Après le vétéran Enrique Ponce, blessé par un toro mardi à Valencia, c’est le novillero français Lilian Ferrani qui a été durement touché par une vache qu’il tientait dans la province de Huelva.
Maurice Berho, apoderado de Juan Leal, qui assistait au tentadero ce mercredi 19 mars chez l’éleveur Domínguez Camacho et qui a accompagné Lilian dans les différents hopitaux où il a été soigné raconte.
Le tentadero était organisé pour les matadors El Chechu et Juan Leal. Nous avons vu débarquer Lilian avec plaisir. Son apoderado Auguste Losada, resté à Arles, avait été informé qu’il y avait une tienta chez Domínguez Camacho et avait obtenu que son torero y participe.
Il a été convenu qu’il « sortirait » après les matadors pour donner quelques muletazos à chaque vache. L’accident est arrivé à la troisième vache, qu’avait tientée El Chechu. La vache lui a donné le coup de corne sur un simple « derrote ». Lilian a immédiatement compris qu’il avait été blessé. Il a regagné en courant le burladero où nous nous trouvions avec Juan Leal. Il a enlevé son pantalon et j’ai vu que le sang jaillissait de façon inquiétante.
Juan Leal n'a pas perdu son sang froid, il a aussitôt fait un garrot qui s’est révélé inefficace. Juan a alors décidé de comprimer l’hémorragie en appuyant fortement son poing au niveau de la blessure. Ce geste a probablement évité de futures complications.
La finca « Los Llanos » se trouve près du village de Cumbre Mayores dans la province de Huelva. Aucun réseau de teléphonie mobile ne couvre le secteur.

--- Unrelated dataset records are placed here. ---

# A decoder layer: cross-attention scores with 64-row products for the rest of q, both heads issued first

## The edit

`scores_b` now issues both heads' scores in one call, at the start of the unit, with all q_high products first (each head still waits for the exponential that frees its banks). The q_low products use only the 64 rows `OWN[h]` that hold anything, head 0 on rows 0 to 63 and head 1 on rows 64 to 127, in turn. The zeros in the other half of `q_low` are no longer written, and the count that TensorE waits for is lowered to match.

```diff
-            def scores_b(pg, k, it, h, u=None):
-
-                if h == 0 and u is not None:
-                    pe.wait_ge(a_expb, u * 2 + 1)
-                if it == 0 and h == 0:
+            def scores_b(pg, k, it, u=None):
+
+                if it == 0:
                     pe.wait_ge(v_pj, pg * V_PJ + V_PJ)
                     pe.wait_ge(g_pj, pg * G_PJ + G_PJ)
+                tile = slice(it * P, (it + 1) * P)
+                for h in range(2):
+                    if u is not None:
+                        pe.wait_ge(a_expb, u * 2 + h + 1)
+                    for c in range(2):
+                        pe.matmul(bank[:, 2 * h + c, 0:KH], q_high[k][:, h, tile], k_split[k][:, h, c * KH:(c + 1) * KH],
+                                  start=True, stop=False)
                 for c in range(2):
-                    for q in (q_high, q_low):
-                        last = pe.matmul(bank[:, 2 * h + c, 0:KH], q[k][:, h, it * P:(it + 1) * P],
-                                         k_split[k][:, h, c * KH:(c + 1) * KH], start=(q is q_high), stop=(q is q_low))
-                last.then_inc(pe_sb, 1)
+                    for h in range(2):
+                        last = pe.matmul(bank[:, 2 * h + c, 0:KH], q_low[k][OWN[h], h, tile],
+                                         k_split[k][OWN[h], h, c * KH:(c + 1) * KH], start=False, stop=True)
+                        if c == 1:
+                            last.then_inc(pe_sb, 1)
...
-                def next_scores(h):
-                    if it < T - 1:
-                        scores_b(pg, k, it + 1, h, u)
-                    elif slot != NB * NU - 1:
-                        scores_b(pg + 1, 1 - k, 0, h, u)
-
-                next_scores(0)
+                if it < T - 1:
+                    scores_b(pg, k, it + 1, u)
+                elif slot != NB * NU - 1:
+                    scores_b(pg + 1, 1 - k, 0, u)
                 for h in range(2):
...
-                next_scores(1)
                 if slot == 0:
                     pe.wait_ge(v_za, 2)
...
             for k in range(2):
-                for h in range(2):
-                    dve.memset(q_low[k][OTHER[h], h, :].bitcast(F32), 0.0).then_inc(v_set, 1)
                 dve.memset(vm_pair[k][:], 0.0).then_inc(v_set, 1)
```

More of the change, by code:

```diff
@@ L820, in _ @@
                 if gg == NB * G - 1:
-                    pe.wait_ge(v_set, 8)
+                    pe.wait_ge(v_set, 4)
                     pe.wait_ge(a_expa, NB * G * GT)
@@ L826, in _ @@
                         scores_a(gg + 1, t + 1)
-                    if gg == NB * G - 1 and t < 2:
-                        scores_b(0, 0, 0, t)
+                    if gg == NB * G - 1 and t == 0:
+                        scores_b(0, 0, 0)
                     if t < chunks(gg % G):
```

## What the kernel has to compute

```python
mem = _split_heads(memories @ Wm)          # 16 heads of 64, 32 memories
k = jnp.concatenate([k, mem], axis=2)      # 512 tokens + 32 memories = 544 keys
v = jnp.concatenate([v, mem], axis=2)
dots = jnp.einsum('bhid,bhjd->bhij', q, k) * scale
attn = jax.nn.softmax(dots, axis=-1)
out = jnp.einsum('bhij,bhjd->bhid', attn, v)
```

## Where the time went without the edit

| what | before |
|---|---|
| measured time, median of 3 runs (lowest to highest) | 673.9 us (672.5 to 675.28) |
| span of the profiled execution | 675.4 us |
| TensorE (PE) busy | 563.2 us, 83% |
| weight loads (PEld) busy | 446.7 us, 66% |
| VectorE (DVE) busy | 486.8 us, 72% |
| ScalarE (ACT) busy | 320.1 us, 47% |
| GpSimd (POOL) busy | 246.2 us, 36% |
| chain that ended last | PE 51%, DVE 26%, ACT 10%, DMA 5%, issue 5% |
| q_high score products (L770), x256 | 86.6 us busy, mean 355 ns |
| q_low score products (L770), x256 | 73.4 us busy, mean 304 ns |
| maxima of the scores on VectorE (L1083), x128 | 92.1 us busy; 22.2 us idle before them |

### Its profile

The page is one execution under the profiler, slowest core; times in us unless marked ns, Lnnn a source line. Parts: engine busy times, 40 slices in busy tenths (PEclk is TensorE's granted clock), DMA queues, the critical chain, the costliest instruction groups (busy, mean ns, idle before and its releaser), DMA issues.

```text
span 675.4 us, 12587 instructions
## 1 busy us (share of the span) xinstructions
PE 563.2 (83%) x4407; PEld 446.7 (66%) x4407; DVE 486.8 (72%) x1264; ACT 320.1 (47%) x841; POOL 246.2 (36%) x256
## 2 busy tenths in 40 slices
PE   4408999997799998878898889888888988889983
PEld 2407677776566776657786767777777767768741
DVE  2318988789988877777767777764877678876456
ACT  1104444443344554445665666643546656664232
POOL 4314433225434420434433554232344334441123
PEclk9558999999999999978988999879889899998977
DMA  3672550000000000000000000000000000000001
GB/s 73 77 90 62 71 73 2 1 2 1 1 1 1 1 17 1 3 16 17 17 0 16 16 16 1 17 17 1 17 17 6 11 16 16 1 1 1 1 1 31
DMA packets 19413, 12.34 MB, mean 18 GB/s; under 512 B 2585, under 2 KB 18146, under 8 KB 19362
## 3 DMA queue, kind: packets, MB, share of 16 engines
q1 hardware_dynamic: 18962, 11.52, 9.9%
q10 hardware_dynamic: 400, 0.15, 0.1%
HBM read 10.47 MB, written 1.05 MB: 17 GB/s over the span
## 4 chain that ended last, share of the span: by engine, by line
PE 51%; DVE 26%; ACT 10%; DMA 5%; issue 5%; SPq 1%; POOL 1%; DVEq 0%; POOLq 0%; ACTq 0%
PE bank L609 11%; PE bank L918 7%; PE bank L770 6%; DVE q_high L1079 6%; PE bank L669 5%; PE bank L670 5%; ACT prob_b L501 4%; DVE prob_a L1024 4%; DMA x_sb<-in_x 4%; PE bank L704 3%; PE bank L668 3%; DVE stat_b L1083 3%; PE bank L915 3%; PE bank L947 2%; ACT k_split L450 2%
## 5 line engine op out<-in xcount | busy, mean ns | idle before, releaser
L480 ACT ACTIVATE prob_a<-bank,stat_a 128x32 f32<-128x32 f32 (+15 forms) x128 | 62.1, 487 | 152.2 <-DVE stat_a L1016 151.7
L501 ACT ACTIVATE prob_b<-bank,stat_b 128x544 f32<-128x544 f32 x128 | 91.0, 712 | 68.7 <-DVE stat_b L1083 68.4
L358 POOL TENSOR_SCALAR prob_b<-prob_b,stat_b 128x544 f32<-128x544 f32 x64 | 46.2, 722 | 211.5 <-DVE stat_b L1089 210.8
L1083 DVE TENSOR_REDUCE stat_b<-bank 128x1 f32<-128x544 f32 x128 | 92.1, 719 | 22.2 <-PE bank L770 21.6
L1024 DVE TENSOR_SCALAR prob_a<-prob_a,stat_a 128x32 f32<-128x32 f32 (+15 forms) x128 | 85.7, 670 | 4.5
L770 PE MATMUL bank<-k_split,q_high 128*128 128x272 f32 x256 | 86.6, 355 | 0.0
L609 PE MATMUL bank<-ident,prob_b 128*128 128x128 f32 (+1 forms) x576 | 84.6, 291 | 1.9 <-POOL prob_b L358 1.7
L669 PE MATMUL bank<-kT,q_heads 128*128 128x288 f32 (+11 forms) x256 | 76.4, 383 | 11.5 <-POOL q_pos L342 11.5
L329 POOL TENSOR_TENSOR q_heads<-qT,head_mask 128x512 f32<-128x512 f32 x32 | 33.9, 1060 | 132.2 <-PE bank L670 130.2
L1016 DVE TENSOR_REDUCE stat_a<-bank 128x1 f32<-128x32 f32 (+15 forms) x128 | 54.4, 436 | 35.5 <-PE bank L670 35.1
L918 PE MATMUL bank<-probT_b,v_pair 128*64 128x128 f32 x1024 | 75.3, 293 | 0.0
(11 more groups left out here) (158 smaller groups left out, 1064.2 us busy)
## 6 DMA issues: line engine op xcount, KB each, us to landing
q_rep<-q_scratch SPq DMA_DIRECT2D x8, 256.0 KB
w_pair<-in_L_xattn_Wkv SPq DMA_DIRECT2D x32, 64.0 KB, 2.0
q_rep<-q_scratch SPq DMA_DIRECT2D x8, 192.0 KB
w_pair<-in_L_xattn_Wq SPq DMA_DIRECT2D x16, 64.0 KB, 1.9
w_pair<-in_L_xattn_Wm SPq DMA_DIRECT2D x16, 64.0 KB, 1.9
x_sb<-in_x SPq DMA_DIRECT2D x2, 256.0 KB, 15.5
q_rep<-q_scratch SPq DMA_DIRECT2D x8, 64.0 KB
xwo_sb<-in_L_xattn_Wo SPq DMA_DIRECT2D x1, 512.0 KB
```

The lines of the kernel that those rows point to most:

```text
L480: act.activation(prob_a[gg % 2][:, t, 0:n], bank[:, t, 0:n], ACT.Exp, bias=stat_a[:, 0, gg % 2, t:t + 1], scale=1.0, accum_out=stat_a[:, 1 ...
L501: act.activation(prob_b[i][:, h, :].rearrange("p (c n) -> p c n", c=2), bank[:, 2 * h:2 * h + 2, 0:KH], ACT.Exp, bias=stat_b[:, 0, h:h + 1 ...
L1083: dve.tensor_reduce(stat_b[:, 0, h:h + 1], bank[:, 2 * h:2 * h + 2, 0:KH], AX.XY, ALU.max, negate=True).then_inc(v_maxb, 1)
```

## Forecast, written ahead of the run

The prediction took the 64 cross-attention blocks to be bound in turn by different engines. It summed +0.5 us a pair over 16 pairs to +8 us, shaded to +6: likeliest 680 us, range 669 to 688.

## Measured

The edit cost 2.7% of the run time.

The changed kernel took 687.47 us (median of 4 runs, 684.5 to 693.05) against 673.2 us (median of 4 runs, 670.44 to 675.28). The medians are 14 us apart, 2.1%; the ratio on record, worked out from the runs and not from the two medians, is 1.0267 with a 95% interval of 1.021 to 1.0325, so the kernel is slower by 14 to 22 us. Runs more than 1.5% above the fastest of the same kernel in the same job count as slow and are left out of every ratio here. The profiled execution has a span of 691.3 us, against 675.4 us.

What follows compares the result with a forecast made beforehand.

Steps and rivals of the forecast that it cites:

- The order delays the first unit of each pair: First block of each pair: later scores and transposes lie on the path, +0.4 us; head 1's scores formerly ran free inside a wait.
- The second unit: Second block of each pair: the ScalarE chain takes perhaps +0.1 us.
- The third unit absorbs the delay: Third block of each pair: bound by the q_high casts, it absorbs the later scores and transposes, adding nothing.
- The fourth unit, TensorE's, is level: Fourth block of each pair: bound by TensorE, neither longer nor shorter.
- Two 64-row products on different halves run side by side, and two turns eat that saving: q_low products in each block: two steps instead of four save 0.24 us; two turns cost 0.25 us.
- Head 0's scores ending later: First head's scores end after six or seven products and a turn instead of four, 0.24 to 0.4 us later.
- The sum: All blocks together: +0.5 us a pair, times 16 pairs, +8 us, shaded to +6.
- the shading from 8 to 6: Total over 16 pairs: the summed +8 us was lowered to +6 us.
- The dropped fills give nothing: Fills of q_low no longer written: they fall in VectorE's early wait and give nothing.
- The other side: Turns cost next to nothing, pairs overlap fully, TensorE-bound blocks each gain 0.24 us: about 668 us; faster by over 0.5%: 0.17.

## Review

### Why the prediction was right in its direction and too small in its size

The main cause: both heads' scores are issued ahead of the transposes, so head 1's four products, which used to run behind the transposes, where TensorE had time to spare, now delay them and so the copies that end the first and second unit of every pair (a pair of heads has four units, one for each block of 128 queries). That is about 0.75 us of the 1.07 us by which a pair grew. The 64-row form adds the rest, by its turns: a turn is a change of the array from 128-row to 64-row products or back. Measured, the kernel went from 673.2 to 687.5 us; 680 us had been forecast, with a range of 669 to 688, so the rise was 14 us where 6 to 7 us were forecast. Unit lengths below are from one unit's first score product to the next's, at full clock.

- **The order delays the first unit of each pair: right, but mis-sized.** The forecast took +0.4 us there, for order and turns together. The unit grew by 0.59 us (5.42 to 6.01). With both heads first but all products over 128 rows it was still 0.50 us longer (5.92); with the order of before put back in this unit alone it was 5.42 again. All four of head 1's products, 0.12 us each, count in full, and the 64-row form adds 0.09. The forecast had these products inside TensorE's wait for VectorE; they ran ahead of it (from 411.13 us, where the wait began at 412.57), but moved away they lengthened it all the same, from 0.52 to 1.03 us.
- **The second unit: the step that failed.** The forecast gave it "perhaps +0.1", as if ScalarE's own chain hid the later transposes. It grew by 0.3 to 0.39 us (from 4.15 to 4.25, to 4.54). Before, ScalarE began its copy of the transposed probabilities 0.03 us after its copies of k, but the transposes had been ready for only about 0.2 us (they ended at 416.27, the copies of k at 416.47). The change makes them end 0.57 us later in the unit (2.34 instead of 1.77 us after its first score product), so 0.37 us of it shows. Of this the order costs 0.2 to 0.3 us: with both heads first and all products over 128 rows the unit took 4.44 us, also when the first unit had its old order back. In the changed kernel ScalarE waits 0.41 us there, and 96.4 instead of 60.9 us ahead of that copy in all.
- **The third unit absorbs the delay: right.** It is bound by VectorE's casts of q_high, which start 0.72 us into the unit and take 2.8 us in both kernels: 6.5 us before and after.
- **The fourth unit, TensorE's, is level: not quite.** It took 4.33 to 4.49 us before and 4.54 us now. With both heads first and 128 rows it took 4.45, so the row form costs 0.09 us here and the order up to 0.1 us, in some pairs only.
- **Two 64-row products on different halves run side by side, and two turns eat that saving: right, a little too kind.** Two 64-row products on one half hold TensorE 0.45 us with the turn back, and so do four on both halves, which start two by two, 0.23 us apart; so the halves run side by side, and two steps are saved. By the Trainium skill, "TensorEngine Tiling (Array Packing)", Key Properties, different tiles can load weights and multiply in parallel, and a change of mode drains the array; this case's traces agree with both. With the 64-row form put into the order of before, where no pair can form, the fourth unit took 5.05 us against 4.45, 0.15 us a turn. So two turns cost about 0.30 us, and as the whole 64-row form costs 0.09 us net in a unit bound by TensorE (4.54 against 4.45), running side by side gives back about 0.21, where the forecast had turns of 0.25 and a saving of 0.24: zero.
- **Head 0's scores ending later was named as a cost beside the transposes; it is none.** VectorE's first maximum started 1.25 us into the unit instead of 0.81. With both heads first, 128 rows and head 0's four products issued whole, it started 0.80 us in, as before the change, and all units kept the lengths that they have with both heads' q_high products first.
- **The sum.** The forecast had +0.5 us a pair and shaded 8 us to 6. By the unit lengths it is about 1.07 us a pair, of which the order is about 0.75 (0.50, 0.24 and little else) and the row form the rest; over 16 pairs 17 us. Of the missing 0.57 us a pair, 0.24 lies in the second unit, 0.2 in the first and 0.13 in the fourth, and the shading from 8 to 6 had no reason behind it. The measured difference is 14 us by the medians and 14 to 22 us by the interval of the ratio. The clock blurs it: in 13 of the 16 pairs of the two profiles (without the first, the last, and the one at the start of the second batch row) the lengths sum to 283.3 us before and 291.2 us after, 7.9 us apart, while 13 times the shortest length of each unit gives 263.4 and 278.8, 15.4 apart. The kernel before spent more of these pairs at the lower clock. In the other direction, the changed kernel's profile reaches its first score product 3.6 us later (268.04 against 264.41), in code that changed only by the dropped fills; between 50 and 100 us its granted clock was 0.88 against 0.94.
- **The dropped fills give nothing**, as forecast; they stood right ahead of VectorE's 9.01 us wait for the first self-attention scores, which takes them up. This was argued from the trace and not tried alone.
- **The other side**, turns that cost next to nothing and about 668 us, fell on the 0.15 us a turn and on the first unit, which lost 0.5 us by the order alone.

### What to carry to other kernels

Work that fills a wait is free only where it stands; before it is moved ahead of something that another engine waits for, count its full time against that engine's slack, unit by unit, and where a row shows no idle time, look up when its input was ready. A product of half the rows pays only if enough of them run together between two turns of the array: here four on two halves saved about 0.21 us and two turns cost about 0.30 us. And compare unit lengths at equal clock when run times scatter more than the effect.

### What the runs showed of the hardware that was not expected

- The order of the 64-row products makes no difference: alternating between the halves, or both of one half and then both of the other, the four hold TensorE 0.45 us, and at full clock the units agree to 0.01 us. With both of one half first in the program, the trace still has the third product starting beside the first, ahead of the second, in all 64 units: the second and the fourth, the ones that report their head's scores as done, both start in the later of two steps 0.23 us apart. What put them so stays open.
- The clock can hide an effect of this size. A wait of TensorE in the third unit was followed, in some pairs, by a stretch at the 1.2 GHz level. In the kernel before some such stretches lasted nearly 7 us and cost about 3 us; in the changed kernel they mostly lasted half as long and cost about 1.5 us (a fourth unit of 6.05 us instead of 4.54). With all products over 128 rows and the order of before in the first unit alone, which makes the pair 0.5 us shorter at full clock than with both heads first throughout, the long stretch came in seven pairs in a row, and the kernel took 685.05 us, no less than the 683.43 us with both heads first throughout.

Nous avons conduit Lilian dans un vieux 4 x 4 du ganadero jusqu’au centre de santé du village. Le temps d’y arriver, le siège était entièrement taché de sang !
Les premiers soins ont été organisés depuis Cumbre Mayores d’où une ambulance est partie vers l’hôpital le plus proche, à Río Tinto. 95 kilomètres de route sinueuse dans la montagne. J’avoue que j’étais plutôt inquiet, je ne cessais pas de penser au trajet en ambulance entre Pozoblanco et Cordoue, où Paquirri a perdu la vie il y a 30 ans.
Arrivé à Río Tinto, l’hémorragie s’étant apparemment arrêtée, les médecins se sont voulus rassurants. J’ai insisté pour qu’ils explorent complètement la blessure. C’est ce qui a été fait. Les médecins ont découvert et réparé les lésions de la fémorale à l’aide de « clamp ».
Entre temps, j’ai pris contact avec le docteur Domingo Jiménez à Séville. Domingo est un ami. En outre, il connaît parfaitement ce genre de blessures : il a opéré Juan Leal et Sébastien Castella, entre autres toreros.
J’ai donc conduit Lilian le soir même à l’hôpital Nisa à Castilleja de la Cuesta (banlieue de Séville). Il a été soumis à toute une série d’examens. Le faible pouls à la jambe concernée a laissé craindre un sérieux risque de thrombose. Domingo a donc pris la décision de l’opérer de nouveau. L’intervention a consisté à poser des prothèses pour reconstituer la fémorale ; elle a duré trois heures est s’est terminée hier soir à 22h.
Lilian a passé la nuit en soins intensifs.
Ainsi donc, le premier "tabac" sérieux de la saison touche un novillero français, un jeune homme talentueux, drôle et très courageux. Hier après-midi, nous avons bavardé avec lui alors que, sur son lit d'hôpital, il attendait le verdict du médecin, devrait-il être opéré de nouveau ou non? Rien ne semblait le préoccuper sauf la date à laquelle il pourrait recommencer à toréer.
Bon courage à Lilian. Bravo à Juan pour son sang froid.
Et merci à Maurice pour le récit de cette scène tauromachique, banale et héroïque.